The ministry has said that it has incurred an expenditure of Rs 74,175.75 crore under RRSK till March 2022. But here is the catch: over Rs 70,000 crore of this was funded by the Centre. Also, nearly a fourth of the expenditure envisaged was not made. Rs 1 lakh crore should have been spent on critical safety initiatives under this fund by 2021–22. In 2022–23, the revised estimates for expenditure under RRSK was Rs 11,000 crore against the mandated Rs 20,000 crore annually.
In any case, in its reply to the parliamentary standing committee, the Railways blamed the Seventh Pay Commission and the adverse impact of the Covid-19 pandemic for not contributing to the fund from internal resources. It also said the government has given an additional Rs 10,000 crore in 2021–22 for bridging the RRSK shortfall and that the “expenditure on safety related works has not been impacted”.
Internal accruals never enough
The shortfall in RRSK fund could well be a direct consequence of the Railways’ inability to earn enough by ferrying passengers and freight, year after year.
It is India’s single largest employer, with about 12.5 lakh employees on its books and 15.5 lakh former employees. The pension cost itself works out to be more than Rs. 50,000 crore every year, which is about a fourth of the Railways earnings.
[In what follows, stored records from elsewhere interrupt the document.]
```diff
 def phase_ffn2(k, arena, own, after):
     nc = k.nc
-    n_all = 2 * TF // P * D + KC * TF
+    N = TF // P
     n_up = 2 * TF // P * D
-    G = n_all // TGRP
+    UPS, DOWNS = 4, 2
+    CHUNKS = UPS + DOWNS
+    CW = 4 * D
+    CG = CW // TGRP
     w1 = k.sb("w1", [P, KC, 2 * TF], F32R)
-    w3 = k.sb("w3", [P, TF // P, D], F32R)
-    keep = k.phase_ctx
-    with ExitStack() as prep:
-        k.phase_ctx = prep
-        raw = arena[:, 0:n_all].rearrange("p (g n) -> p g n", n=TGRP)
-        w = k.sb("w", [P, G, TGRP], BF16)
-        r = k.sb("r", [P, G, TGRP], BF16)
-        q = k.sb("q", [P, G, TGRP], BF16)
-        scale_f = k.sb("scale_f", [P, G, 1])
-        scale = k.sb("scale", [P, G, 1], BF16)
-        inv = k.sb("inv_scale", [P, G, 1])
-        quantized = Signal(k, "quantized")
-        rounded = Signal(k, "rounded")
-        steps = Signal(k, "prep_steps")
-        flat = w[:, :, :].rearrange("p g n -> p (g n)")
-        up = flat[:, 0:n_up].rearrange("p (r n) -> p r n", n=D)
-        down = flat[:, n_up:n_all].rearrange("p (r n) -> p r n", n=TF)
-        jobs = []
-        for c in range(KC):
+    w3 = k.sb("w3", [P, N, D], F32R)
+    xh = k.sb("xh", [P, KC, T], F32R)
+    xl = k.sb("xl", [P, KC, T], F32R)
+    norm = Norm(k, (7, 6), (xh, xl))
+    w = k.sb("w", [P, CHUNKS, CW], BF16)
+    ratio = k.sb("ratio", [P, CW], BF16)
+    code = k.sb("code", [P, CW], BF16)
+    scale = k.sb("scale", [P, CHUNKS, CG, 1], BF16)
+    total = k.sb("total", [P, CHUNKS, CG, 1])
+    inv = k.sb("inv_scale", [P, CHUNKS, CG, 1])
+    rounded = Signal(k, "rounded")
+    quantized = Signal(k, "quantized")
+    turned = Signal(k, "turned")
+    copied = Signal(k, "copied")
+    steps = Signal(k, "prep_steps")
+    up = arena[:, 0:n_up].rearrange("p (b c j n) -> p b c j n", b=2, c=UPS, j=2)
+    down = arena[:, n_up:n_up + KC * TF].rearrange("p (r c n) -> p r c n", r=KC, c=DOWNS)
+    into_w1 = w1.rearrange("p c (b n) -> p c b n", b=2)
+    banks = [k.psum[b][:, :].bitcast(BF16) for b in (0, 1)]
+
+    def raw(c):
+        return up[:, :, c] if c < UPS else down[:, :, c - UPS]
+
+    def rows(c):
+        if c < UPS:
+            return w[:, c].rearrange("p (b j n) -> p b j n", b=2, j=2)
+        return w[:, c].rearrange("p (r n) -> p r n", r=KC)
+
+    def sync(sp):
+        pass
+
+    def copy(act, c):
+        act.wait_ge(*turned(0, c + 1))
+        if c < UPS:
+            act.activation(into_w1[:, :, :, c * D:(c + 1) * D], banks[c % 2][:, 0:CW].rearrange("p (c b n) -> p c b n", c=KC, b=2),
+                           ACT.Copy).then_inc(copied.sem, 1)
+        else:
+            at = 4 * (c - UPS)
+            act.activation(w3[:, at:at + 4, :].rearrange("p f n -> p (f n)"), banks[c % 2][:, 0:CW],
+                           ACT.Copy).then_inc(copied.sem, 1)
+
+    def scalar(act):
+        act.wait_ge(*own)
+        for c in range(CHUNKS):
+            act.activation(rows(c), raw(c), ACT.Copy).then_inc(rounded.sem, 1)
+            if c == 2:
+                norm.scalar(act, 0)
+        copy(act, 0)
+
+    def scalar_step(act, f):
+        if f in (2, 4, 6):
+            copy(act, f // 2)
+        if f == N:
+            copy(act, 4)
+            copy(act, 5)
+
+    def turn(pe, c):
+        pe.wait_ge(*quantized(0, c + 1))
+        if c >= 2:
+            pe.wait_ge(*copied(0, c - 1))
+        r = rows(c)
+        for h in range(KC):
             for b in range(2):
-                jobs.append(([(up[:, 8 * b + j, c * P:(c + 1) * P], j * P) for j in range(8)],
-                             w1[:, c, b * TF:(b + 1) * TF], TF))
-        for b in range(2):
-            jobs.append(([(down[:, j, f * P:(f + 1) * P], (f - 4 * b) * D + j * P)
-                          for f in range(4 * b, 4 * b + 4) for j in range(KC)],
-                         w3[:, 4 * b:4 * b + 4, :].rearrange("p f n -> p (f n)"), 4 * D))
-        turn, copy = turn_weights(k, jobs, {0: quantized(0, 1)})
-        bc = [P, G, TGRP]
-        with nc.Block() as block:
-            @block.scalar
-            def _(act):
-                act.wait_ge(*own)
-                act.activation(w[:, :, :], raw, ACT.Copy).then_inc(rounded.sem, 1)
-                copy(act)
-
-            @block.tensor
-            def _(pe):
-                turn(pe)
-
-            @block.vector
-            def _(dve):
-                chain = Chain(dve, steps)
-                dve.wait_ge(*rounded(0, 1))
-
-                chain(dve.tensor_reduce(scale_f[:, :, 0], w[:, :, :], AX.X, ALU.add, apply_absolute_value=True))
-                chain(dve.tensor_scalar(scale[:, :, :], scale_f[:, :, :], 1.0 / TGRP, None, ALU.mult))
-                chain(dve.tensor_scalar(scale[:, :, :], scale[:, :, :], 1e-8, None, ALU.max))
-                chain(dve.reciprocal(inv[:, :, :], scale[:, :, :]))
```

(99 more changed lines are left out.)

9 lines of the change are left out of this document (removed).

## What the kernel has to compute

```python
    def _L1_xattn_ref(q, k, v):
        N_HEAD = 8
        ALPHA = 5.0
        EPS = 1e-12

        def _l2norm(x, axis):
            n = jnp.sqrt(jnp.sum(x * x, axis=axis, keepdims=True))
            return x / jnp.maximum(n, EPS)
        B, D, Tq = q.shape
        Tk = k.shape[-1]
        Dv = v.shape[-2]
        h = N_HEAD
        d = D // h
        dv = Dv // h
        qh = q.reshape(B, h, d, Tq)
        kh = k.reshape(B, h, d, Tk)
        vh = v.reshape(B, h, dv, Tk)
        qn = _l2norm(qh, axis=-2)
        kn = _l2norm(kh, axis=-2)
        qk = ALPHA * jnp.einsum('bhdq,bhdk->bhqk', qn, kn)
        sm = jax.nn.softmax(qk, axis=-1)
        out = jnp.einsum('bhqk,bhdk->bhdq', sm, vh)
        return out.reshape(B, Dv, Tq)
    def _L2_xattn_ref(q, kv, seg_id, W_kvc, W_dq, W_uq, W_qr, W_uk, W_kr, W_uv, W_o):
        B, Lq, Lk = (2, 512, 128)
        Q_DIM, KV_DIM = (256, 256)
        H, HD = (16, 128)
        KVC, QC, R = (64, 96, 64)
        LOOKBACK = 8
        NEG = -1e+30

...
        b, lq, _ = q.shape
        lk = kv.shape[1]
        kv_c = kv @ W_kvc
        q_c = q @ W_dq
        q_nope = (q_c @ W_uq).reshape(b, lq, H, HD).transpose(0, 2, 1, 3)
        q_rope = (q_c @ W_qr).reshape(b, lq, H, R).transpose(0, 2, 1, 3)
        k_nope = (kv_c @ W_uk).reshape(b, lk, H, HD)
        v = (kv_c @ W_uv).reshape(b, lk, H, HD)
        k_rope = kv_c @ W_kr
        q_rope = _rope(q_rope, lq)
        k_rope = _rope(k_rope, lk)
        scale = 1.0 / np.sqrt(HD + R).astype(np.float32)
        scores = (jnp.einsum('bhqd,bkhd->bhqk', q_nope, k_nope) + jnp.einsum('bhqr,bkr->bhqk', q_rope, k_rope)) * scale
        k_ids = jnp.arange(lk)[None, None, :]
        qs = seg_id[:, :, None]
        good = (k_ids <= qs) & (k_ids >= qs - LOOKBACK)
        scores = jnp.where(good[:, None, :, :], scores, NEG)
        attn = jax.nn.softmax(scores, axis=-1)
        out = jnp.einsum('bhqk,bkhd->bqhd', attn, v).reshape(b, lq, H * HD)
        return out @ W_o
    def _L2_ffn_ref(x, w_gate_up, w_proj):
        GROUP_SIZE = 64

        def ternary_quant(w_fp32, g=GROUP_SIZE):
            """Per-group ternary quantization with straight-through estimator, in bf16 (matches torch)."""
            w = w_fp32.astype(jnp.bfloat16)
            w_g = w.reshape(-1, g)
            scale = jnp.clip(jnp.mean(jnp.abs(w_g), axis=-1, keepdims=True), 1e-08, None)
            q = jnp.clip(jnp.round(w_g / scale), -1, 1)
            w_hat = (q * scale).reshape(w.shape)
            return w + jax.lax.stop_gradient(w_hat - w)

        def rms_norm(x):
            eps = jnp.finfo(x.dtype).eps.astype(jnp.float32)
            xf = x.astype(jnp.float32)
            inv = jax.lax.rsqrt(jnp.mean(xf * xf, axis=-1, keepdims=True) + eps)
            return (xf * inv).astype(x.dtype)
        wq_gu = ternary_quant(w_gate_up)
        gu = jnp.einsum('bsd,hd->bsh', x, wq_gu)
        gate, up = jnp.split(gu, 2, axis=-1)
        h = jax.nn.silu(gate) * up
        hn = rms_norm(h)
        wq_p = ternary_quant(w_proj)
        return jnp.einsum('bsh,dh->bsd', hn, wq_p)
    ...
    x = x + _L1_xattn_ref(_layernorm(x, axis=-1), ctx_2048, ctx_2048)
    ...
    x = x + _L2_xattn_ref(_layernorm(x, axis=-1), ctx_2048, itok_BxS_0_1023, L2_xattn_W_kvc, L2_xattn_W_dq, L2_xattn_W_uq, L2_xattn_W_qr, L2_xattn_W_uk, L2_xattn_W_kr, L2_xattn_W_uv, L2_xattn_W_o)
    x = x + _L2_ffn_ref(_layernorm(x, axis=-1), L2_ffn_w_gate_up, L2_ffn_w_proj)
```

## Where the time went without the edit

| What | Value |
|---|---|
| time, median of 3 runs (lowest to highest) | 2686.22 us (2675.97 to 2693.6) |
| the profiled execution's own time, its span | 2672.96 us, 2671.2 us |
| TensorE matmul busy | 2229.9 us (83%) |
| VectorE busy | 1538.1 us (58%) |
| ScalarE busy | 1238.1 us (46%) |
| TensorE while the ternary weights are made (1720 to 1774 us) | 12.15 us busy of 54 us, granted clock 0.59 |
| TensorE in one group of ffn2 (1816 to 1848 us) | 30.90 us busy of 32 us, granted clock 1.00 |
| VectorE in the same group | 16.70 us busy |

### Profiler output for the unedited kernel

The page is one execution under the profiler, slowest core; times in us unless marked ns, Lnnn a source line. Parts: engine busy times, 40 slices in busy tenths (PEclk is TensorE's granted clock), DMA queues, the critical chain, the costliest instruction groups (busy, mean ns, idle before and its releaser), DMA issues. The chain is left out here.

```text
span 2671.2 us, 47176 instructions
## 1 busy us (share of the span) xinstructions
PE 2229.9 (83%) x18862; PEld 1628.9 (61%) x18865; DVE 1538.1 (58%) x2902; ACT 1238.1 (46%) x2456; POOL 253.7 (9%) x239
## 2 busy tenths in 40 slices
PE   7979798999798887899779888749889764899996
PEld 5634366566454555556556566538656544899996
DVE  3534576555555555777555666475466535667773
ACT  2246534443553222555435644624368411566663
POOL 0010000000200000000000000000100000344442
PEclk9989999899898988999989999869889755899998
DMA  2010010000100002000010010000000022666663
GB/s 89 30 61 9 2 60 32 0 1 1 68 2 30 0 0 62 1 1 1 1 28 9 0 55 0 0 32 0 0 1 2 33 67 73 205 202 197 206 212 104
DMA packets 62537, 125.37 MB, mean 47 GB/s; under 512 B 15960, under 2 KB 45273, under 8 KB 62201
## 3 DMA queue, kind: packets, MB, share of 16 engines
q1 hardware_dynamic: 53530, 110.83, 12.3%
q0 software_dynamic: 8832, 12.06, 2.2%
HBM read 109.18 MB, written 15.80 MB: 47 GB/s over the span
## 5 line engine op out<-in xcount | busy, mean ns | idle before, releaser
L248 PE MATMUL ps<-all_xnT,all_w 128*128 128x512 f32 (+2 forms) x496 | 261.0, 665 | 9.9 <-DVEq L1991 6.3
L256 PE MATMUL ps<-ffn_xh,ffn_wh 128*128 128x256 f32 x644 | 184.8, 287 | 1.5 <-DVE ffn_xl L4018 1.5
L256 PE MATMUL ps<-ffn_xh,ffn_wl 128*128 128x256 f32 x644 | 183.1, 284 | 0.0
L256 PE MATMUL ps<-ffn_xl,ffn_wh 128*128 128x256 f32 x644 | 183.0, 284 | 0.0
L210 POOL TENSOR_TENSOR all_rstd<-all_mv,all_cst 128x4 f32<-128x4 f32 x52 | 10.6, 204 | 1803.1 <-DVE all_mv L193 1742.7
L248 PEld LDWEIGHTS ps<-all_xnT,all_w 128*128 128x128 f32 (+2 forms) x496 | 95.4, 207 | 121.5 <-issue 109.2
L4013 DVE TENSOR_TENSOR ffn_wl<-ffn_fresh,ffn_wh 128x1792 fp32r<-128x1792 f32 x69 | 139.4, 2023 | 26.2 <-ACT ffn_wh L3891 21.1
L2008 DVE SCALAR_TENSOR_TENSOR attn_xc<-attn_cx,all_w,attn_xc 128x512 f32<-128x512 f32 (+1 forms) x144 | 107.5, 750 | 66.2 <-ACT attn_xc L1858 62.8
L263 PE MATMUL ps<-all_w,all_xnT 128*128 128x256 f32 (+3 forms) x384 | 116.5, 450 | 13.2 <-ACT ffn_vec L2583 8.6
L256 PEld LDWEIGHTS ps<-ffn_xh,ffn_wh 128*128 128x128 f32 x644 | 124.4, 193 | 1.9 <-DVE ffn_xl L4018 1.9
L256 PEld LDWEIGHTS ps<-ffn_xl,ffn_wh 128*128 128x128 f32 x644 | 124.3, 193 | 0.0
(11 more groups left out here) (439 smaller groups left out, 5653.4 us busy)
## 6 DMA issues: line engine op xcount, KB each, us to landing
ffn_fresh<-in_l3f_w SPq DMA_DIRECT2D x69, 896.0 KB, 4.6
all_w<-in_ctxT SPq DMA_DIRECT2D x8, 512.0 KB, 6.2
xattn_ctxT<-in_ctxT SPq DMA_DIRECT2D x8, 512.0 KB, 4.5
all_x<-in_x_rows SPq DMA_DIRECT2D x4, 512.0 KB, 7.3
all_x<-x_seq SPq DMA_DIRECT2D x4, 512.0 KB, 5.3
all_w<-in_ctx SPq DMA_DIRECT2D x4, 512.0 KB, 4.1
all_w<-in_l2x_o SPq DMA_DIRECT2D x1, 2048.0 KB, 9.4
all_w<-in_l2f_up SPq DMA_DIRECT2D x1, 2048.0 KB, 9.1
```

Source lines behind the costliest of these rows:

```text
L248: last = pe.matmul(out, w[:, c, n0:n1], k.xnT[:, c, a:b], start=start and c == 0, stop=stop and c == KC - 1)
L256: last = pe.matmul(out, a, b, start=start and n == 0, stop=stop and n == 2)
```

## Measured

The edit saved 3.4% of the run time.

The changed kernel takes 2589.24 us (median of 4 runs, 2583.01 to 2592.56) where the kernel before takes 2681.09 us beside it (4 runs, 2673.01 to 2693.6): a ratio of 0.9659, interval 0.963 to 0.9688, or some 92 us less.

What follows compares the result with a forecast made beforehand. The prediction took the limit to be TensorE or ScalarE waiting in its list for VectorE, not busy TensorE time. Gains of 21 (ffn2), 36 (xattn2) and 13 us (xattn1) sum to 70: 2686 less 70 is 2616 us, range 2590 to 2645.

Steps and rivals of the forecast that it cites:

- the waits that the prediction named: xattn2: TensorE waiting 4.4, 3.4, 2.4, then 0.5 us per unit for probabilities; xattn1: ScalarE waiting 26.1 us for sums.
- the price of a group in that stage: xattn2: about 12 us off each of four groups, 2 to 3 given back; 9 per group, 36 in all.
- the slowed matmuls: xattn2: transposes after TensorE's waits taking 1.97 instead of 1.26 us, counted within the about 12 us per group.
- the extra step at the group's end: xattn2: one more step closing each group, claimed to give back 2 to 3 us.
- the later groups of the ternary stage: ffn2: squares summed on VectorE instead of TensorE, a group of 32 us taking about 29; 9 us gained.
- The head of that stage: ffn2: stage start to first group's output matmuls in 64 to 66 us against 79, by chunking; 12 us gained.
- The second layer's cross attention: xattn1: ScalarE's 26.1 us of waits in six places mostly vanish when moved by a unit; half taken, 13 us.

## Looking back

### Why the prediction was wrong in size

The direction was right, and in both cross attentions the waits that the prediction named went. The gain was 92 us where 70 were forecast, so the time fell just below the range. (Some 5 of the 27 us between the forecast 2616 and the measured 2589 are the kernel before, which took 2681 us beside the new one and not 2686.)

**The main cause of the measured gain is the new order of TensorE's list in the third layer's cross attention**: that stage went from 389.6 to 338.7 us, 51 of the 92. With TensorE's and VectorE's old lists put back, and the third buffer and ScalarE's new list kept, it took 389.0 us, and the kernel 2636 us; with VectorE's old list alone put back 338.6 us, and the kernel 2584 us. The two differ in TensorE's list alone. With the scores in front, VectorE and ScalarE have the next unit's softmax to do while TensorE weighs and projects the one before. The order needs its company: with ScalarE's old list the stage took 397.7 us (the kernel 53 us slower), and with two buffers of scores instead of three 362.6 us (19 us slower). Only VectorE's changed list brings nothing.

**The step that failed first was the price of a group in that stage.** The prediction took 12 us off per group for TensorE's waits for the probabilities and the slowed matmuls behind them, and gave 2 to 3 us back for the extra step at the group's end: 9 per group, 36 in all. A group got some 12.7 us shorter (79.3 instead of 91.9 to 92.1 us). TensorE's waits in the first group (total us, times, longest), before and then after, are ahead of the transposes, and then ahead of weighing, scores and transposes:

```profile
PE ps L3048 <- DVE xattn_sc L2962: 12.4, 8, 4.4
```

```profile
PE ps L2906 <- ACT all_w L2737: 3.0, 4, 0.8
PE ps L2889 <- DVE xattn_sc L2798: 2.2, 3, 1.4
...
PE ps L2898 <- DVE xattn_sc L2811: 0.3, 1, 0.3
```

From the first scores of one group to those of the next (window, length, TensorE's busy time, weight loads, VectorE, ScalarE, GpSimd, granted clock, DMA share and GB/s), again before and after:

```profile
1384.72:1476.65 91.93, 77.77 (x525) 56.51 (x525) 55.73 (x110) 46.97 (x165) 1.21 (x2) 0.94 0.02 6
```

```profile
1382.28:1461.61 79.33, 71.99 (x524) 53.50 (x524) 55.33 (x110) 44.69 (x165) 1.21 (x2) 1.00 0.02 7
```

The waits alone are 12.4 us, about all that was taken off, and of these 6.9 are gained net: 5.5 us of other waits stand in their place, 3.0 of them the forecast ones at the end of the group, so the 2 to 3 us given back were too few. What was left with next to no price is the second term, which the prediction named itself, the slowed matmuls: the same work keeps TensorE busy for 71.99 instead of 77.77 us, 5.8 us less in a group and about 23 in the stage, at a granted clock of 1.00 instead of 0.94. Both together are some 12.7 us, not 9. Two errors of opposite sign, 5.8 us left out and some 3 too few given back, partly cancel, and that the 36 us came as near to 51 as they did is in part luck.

In 2022–23, the Railways pegged internal resource generation at Rs 7,360 crore in BE, but by the RE stage, this estimate had been reduced to under Rs 3,000 crore. With such abysmal resource generation, allocating the required Rs 5,000 crore annually for RRSK is an impossible task.
A long list of safety measures
But in response to multiple queries, the Railways listed out myriad safety measures the ministry has taken over the years. These include track renewal and maintenance — 5,227 km of complete track renewal undertaken in 2022–23; modern track structure made available for two-thirds of broad gauge track length; advanced signalling system installed on 98 per cent of broad gauge routes; Kavach, a train collision avoidance system, provided on 1465 route km of South Central Railway. Kavach prevents collision between two locomotives if both are equipped with the system by controlling the speed of a train if it is either overspeeding or in a “collision-like situation”.
Though it is clear that the trains that collided were not equipped with Kavach, it is not clear whether it would have been at all possible to stop a fast-moving train at short notice even if Kavach was installed. The ministry has also said it now uses an electronic interlocking system, but there is no clarity on how many stations are at present equipped with this system.
Steady rise in consequential train accidents
The standing committee has said the number of consequential train accidents has increased as the funding of RRSK has not been adequate. The Railways classifies an accident as “consequential” when there is loss of life or injury, loss of railway property and disruption to traffic. In 2021–22, there were 35 such accidents, up from 22 in the previous fiscal. The number of deaths also rose to 17 last fiscal from four in 2020–21.